AVELLANEDA-LANÚS RECORDÓ AL PAPA FRANCISCO
A UN AÑO DE SU PASCUA
En el marco del primer aniversario de la partida del Papa Francisco, este martes 21 de abril se celebró la Eucaristía en la Catedral de Avellaneda-Lanús, presidida por el presbítero Osvaldo De Piero, vicario general de la diócesis.
La celebración, convocada especialmente por la Vicaría de Solidaridad, reunió a una nutrida representación del Pueblo de Dios y contó con la participación del intendente de Avellaneda, Jorge Ferraresi, junto a la jefa de gabinete Magdalena Sierra, miembros del gabinete municipal y referentes de distintos ámbitos de la vida social.
Desde el inicio de la misa se hizo memoria de la celebración realizada en la Basílica de Luján, donde participó el obispo Marcelo (Maxi) Margni, en el marco de la asamblea plenaria del Episcopado.
En su homilía, el Padre De Piero propuso una lectura profunda del legado del Papa Francisco a la luz de la Palabra de Dios, invitando a reconocerse como parte de un rebaño muchas veces “desorientado, herido o perdido”, pero sostenido por la promesa del Señor que dice: “Yo mismo los guiaré, los sanaré y los llevaré a su propio suelo”, entendiendo este regreso no como un cambio geográfico sino como la recuperación de la dignidad original.
Al evocar la figura de Francisco, señaló que su pensamiento “no fue un sistema cerrado, sino una intuición en movimiento”, y destacó que su herencia se comprende mejor como un hilo vital que atraviesa sus principales enseñanzas: una espiritualidad encarnada, que se involucra con la historia y transforma la fe en vínculo. En ese marco, presentó sus grandes documentos —Evangelii Gaudium, Laudato Si’ y Fratelli Tutti— como un único camino en tres tiempos: la alegría del encuentro con Cristo que impulsa a salir; el cuidado responsable de la casa común ante una crisis que es a la vez ambiental y social; y la construcción de una fraternidad concreta, capaz de traducirse en estructuras justas y en una auténtica cultura del encuentro.

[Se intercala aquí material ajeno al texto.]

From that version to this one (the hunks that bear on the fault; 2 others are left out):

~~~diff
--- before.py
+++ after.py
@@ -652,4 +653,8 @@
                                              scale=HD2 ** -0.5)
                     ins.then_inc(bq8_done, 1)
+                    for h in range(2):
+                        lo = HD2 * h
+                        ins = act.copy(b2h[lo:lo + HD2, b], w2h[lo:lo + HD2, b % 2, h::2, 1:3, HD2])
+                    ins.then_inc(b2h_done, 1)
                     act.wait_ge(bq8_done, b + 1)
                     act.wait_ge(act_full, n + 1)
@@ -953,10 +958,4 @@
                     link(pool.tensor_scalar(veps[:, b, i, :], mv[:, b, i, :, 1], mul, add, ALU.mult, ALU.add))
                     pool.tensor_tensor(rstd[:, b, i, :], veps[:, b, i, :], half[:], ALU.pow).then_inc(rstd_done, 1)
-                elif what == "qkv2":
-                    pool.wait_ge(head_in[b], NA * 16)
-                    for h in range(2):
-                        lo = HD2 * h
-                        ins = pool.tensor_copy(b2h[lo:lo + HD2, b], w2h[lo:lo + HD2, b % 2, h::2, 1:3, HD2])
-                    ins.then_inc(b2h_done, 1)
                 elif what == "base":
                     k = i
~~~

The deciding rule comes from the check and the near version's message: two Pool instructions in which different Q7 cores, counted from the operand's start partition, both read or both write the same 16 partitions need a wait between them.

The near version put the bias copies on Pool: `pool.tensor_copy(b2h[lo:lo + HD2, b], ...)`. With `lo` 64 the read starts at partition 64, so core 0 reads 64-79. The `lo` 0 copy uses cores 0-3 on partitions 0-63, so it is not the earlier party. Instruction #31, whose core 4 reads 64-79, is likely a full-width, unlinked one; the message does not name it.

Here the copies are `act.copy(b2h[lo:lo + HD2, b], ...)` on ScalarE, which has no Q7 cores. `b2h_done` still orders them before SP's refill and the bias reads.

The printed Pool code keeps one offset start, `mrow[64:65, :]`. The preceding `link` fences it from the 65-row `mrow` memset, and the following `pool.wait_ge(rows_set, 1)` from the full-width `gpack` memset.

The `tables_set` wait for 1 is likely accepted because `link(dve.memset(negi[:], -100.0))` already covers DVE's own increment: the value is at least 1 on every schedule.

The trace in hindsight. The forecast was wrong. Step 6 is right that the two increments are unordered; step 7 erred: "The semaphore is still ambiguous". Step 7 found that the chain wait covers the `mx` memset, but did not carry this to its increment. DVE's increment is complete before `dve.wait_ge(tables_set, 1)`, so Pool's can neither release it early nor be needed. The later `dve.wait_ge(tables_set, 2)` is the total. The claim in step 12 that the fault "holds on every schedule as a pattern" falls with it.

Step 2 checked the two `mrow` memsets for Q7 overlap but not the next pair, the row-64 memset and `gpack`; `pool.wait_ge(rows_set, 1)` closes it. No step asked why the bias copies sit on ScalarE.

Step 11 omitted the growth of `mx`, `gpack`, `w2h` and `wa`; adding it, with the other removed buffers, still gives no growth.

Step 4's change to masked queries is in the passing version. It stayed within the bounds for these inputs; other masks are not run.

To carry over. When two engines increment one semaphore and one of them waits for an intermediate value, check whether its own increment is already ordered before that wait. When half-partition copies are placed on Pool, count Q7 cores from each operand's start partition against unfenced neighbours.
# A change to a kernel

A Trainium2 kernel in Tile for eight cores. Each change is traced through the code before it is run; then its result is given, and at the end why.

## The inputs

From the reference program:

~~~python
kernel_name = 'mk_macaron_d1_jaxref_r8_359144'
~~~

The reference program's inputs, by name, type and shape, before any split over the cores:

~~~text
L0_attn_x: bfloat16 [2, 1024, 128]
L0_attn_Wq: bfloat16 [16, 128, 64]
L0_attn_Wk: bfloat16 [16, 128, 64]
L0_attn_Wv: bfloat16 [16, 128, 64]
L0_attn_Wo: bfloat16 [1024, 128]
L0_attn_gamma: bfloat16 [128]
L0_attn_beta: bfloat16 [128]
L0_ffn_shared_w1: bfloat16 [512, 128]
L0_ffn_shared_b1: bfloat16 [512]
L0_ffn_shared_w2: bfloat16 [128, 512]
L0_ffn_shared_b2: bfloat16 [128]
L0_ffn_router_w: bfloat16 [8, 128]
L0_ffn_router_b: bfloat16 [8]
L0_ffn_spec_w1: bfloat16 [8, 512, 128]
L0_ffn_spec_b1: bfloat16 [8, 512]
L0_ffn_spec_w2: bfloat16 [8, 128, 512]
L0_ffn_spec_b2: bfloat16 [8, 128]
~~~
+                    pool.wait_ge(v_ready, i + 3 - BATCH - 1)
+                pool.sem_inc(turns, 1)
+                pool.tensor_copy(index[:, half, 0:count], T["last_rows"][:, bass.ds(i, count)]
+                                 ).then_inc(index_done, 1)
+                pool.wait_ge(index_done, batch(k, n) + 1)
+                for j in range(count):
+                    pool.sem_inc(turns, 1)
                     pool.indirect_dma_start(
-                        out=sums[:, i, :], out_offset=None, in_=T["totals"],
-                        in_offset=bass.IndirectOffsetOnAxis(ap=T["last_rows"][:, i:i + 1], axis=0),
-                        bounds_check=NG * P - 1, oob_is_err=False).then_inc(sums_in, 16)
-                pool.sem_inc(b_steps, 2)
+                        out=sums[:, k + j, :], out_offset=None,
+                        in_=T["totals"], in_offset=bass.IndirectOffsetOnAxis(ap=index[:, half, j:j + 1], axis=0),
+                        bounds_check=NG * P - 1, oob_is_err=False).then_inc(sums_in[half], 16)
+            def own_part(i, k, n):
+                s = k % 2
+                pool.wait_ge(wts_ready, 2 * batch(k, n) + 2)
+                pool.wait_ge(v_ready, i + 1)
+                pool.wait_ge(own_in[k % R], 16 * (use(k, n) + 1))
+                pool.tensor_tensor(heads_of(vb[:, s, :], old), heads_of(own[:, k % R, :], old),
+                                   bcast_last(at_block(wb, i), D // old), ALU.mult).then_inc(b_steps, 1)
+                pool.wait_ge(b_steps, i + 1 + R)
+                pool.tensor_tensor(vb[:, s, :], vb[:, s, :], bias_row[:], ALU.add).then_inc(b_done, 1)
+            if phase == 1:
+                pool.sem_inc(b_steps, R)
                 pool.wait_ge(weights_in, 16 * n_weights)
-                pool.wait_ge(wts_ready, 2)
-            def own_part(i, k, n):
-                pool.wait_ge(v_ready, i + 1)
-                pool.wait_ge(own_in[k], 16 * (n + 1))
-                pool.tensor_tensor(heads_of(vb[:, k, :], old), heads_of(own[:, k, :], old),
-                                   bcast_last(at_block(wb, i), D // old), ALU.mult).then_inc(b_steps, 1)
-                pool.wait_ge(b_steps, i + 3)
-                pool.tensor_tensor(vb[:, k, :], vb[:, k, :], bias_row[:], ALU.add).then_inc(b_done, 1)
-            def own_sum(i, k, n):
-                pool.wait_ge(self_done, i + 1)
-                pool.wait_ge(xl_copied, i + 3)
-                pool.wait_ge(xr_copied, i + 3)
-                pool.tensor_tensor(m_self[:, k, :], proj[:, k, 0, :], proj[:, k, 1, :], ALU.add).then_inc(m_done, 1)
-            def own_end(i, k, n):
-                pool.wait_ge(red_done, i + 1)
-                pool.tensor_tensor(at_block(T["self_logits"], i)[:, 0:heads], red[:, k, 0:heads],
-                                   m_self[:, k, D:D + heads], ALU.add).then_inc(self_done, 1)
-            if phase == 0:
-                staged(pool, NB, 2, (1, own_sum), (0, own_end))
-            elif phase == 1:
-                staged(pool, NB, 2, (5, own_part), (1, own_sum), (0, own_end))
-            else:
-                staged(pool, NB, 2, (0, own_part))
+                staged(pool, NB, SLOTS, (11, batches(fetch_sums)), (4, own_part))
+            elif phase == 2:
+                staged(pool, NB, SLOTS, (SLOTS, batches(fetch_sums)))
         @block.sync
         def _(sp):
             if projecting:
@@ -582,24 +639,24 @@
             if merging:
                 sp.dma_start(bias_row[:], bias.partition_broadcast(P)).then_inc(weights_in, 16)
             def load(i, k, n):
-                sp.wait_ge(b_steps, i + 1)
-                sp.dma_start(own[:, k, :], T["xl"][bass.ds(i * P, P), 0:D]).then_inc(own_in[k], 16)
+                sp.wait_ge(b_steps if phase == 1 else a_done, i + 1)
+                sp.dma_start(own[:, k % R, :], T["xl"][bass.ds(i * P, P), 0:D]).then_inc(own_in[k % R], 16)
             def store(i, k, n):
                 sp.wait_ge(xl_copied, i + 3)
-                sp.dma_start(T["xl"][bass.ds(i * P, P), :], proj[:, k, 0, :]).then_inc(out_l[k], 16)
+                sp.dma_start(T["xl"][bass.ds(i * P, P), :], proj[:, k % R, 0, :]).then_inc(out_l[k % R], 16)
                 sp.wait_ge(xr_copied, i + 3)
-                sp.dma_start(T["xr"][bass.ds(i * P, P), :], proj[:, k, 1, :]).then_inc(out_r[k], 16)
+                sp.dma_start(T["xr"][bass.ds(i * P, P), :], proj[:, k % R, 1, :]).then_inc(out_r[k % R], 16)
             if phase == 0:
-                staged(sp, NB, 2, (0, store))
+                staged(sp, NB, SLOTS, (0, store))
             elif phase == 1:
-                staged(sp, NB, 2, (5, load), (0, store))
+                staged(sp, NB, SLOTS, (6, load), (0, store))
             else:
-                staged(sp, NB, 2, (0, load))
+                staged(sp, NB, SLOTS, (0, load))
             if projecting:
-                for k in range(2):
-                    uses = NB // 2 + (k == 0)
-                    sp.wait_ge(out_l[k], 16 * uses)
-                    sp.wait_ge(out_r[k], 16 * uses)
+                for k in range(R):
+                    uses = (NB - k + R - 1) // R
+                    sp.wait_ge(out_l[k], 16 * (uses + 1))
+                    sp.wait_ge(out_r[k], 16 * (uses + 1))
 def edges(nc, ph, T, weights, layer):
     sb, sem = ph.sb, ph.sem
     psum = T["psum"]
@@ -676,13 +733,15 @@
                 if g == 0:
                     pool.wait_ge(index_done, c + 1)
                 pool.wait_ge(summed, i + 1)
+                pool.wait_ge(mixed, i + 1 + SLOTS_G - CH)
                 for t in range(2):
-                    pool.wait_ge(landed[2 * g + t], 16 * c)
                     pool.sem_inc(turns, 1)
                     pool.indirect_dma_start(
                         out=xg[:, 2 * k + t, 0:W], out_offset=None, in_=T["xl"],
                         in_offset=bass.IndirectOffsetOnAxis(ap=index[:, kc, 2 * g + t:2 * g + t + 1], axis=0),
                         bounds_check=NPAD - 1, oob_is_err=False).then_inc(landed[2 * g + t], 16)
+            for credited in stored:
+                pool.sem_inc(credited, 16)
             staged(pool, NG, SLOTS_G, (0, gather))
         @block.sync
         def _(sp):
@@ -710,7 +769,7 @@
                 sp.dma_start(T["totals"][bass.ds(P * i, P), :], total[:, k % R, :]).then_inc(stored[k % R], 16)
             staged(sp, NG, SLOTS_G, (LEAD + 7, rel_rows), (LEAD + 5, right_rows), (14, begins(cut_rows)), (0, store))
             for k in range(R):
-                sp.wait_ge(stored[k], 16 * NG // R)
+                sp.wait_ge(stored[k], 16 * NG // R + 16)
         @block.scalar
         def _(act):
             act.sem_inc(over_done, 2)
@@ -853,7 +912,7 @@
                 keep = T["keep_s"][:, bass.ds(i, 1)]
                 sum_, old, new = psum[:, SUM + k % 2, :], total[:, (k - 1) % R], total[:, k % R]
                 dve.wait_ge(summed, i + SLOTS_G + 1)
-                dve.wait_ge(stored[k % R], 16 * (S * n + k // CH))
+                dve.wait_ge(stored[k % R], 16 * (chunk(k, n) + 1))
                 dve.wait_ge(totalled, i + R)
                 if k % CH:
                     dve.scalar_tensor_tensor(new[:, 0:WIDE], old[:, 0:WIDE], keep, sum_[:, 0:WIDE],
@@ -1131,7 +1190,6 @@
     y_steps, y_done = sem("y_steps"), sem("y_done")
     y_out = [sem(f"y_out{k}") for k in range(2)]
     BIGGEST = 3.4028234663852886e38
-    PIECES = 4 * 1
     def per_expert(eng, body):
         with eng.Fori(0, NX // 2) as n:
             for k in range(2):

“La mejor manera de recordarlo —afirmó— no es repetir sus frases, sino continuar su estilo: una fe que no teme mezclarse con la realidad, que escucha antes de hablar y que cree que la transformación empieza en lo pequeño, pero apunta a lo universal”.
Finalizada la celebración, el Padre Obispo Maxi Margni, que llegó a la Catedral tras participar de la celebración en Luján, compartió un testimonio personal sobre el Papa Francisco. Recordó con emoción el momento en que, siendo obispo auxiliar de Quilmes, recibió el llamado de la Nunciatura Apostólica comunicándole que el Santo Padre lo había elegido como obispo de Avellaneda-Lanús. Con tono sencillo y agradecido, expresó cómo esa convocatoria, vivida con sorpresa, fue también una respuesta generosa a la confianza directa de Francisco.
Al evocar su legado, destacó dos rasgos centrales: por un lado, la valentía evangélica que impulsa creatividad en medio de la oscuridad, en contraste con una violencia que nace de la cobardía; y por otro, la invitación a “beber del propio pozo”, es decir, a arraigarse en la propia historia, amar la tierra y la cultura, y sostener desde allí la vida y la fe. En ese sentido, propuso estas claves como horizonte pastoral para la diócesis: una Iglesia valiente y creativa, profundamente enraizada en la identidad y la riqueza humana de Avellaneda y Lanús.
Al finalizar la misa, distintos referentes ofrecieron breves testimonios sobre el impacto de Francisco en sus propias vidas y ámbitos de acción. Tomaron la palabra Mario Barrios, cofundador de la Cooperativa UST, en representación del mundo cooperativo; Mónica Litza, abogada y doctora en ciencias políticas, ex diputada nacional y ex senadora por la provincia de Buenos Aires, desde el ámbito político; Federico Cuomo, actual secretario de la Unión Industrial de Avellaneda, por el sector de las pequeñas y medianas empresas; y el padre Gabriel Favero, párroco de la Iglesia Catedral. Cada uno destacó, desde su experiencia, la huella concreta que dejó el Papa y el llamado a traducir su mensaje en compromisos reales.
La jornada concluyó frente a la imagen del Papa Francisco, que se encuentra en la entrada de la Catedral, donde los presentes renovaron su gratitud por su vida y su magisterio, y asumieron el desafío de continuar su camino en la Iglesia y en la sociedad.